Когда самолет начал разгоняться, все мое нутро от страха заледенело, а когда шасси оторвалось от взлетной полосы, я была уверена, за мной пришла старуха с косой. Стоит где-то рядом и ждет! Самолету падать было необязательно, я сейчас умру от остановки сердца. Кончики пальцев, вцепившиеся изо всех сил в кожаные подлокотники, ощутимо болели. Воздуха в легких перестало хватать.
«Это мой первый и последний полет!» – зажмурившись, успела подумать я, прежде чем теплые губы властно прижались к моему рту.
И вот тут действительно мне стало… Страшно?!.. Совсем плохо?.. А может, хорошо?
«Нет-нет, плохо! Плохо! Мне стало очень плохо!» – пыталась думать именно в этом русле. Даже оттолкнуть этого зазнавшегося самца не могла, руки словно приросли к подлокотникам кресла!
Его губы на вкус терпкие, словно крепкий кофе без сахара. Нет, в этом поцелуе не было нежности и мягкости. Уверенные, ведущие касания не оставляли шансов на сопротивление. Чувствовала себя льдинкой, которая плавилась на его губах.
«Это грех – испытывать то, что я сейчас ощущаю!»
Несмотря на доводы разума, я приоткрыла рот под напором его губ и позволяла делать со мной все, что Алмазов считал нужным.
Так не целуются простые смертные. Нельзя одним поцелуем испепелить все преграды: девичьи табу, голос разума и прошлое, которое стояло между нами.
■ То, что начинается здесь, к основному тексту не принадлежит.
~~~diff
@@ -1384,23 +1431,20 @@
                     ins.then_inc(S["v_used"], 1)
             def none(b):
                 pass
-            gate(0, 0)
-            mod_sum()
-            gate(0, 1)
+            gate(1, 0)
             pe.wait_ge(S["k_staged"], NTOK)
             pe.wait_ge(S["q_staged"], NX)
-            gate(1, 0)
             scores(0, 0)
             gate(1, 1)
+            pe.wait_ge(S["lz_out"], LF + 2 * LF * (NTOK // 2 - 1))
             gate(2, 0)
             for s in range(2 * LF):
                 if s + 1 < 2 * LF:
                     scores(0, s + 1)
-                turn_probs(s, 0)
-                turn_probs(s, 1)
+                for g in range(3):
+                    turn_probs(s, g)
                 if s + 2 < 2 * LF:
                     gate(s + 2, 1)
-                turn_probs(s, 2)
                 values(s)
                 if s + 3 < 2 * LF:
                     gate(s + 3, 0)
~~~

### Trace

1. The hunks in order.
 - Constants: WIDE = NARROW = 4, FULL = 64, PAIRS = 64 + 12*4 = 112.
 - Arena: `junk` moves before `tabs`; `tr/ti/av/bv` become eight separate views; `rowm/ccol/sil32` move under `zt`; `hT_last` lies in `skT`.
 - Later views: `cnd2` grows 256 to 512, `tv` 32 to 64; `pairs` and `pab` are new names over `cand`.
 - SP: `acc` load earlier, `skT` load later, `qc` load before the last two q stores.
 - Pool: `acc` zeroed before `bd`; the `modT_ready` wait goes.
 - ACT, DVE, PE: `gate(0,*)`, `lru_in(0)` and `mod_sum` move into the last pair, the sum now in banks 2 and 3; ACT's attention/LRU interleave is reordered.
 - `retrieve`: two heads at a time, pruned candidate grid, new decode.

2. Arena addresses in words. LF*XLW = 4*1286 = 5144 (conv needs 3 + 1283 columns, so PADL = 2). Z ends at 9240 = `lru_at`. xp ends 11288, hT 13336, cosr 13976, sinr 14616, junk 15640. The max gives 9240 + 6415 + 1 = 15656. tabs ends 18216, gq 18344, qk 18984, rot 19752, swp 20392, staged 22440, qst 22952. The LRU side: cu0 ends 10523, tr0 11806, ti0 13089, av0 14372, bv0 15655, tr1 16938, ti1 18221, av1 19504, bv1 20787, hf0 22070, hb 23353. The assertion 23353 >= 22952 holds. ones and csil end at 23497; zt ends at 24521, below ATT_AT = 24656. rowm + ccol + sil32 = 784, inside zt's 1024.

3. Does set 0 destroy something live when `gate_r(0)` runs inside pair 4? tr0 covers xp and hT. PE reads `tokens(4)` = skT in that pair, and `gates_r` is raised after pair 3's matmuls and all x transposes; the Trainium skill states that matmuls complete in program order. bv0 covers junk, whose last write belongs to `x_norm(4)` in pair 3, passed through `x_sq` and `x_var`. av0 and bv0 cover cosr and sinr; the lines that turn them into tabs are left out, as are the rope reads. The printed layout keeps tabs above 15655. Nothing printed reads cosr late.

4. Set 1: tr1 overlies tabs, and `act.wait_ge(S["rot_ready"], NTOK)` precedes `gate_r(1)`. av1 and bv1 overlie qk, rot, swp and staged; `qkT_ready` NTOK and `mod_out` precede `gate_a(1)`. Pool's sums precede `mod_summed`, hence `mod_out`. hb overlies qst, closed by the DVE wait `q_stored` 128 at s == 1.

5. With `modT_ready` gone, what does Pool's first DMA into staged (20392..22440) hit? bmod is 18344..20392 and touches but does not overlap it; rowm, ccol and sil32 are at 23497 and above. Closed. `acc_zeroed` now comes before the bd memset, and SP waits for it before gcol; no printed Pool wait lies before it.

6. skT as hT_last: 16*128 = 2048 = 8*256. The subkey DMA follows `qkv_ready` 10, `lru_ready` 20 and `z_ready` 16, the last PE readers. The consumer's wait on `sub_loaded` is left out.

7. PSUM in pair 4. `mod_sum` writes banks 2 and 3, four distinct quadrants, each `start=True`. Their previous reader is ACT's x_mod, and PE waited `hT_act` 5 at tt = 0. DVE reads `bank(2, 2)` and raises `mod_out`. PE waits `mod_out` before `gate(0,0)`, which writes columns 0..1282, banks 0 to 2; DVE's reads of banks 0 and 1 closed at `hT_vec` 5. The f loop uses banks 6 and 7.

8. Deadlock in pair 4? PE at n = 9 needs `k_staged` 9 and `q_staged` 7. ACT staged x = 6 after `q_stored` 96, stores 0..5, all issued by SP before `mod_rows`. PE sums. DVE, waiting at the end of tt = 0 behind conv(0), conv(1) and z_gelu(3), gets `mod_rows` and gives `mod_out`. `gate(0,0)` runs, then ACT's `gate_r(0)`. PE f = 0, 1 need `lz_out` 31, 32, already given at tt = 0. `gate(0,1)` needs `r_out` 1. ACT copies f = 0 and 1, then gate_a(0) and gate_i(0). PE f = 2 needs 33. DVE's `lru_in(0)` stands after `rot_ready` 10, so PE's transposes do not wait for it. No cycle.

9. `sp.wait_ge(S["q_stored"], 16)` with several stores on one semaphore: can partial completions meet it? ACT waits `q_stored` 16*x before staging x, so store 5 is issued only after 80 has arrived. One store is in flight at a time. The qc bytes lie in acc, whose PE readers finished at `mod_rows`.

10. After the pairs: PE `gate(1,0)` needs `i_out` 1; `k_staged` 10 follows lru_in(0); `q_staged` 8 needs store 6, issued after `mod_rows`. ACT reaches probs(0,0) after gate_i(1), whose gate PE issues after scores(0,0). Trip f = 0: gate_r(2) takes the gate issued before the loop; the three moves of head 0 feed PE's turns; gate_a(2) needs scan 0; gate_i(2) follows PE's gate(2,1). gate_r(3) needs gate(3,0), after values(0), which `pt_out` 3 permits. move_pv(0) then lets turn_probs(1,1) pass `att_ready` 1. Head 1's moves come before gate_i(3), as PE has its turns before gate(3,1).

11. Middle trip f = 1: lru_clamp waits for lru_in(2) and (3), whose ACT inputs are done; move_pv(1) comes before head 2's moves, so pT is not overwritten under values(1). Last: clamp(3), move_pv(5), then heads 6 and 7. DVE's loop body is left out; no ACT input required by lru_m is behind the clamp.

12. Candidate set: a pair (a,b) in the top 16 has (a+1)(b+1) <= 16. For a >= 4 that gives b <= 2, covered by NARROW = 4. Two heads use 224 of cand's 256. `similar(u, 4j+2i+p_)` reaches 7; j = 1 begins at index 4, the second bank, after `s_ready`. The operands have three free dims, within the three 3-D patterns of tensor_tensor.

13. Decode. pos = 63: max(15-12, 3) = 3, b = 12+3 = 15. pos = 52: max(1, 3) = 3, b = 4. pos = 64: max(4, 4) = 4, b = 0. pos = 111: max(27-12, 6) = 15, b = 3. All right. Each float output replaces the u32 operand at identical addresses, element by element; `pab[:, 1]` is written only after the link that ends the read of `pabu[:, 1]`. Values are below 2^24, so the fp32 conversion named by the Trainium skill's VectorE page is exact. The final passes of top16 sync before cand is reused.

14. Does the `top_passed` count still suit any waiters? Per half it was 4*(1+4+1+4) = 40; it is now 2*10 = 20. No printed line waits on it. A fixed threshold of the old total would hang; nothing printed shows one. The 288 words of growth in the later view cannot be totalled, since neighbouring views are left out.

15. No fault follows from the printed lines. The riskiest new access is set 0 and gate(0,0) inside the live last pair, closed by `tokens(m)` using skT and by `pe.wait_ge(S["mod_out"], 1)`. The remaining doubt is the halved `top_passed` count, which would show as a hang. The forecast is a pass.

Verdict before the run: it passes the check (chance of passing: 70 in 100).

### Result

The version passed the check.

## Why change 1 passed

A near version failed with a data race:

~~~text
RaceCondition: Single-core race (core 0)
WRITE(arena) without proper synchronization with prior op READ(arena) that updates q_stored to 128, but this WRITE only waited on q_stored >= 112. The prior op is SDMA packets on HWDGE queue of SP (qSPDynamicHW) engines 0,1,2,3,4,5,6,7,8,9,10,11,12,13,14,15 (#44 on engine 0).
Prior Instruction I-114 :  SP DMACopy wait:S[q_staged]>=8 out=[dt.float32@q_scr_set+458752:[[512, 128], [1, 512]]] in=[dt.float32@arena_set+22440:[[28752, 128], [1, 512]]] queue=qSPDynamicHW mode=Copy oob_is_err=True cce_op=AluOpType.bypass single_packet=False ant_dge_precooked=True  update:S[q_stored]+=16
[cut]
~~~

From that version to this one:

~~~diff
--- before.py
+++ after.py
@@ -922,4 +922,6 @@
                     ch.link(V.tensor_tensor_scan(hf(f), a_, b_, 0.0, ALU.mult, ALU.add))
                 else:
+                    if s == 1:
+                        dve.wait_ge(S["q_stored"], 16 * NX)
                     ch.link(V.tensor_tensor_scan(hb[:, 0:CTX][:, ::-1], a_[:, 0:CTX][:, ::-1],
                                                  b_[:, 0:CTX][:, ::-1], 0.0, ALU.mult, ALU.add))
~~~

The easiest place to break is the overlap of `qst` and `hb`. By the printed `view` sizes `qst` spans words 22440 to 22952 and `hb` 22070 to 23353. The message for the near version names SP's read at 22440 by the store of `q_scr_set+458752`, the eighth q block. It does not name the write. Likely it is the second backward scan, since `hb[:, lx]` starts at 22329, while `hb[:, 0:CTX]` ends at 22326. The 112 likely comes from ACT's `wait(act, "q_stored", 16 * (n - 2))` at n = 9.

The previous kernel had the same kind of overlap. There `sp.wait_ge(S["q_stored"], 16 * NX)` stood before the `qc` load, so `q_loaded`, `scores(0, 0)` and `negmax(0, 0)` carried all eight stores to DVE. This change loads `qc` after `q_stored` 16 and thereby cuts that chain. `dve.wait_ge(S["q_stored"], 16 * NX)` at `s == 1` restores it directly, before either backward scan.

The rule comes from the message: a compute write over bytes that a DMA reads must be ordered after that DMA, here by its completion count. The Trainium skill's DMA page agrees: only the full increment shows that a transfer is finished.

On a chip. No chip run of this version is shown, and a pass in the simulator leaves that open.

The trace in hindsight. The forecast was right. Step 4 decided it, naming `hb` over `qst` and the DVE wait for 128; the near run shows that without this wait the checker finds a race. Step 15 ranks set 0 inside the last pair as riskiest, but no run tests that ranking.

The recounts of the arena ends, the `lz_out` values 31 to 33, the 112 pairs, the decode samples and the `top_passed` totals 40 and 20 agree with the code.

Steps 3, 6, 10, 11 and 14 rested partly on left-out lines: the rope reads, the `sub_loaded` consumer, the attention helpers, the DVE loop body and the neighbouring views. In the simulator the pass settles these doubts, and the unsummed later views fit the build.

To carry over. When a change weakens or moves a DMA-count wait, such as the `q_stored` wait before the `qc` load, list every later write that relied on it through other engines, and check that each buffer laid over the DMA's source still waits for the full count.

Чем властнее и напористее становились его прикосновения, тем сильнее росло мое желание стать равной партнершей в этом сражении. Схватила Романа за плечи, смяла в руках шелковую ткань белой рубашки, провела по его нижней губе кончиком языка.
Дыхание Алмазова изменилось… Но в следующий миг меня жестко опустили на землю.
– Дальше со своей истерикой будешь справляться без моей помощи! – процедил он зло, закинул ногу на ногу и опустил на колени планшет.
– Я не просила о помощи! Да за такую услугу в другой стране тебя можно было бы к суду привлечь! К сексуальным домогательствам только в России лояльное отношение! – гневно высказалась я.
– Домогательство? – вновь этот ленивый уверенный тон. – Можешь даже заявление в прокуратуру написать, не страшно. У меня свидетельница есть, что это неправда. Стюардесса видела, как мы целовались. Домогательством там и не пахло, ты чуть рубашку на мне не порвала, – глумился он, а я в ужасе искала взглядом бортпроводницу. Стыдно-то как!
«Не смогла совладать с собой, растаяла от поцелуя!» – ругала себя мысленно.
– Твой «праведный» гнев не введет меня в заблуждение, – продолжал он, не замечая моего смущения. – Тебе понравилось. Не лги ни себе, ни мне!
«Нет, не понравилось! Это я от страха ориентиры потеряла!» – внушала себе. Хотелось прокричать эти мысли вслух, но толку, Алмазов мне не поверит.
Провалилась бы сквозь землю от стыда! Тут же опомнилась и прогнала эти мысли. Куда проваливаться? Я в самолете! Пусть лучше Алмазов исчезнет куда-нибудь! Ведь его слова меня цепляли за живое, была в них крохотная толика правды – поцелуй мне понравился!
Захотелось спрятать лицо в ладонях и завыть.
«А ну успокоилась, ты не страус, прятать голову в песок!»
– Больше никаких истерик! – отчитал меня Алмазов, заметив, наверное, мое состояние.
Вот же!.. Дикарь с первобытными замашками: сначала лезет целоваться, потом орет! Смерив его высокомерным гордым взглядом, демонстративно отвернулась.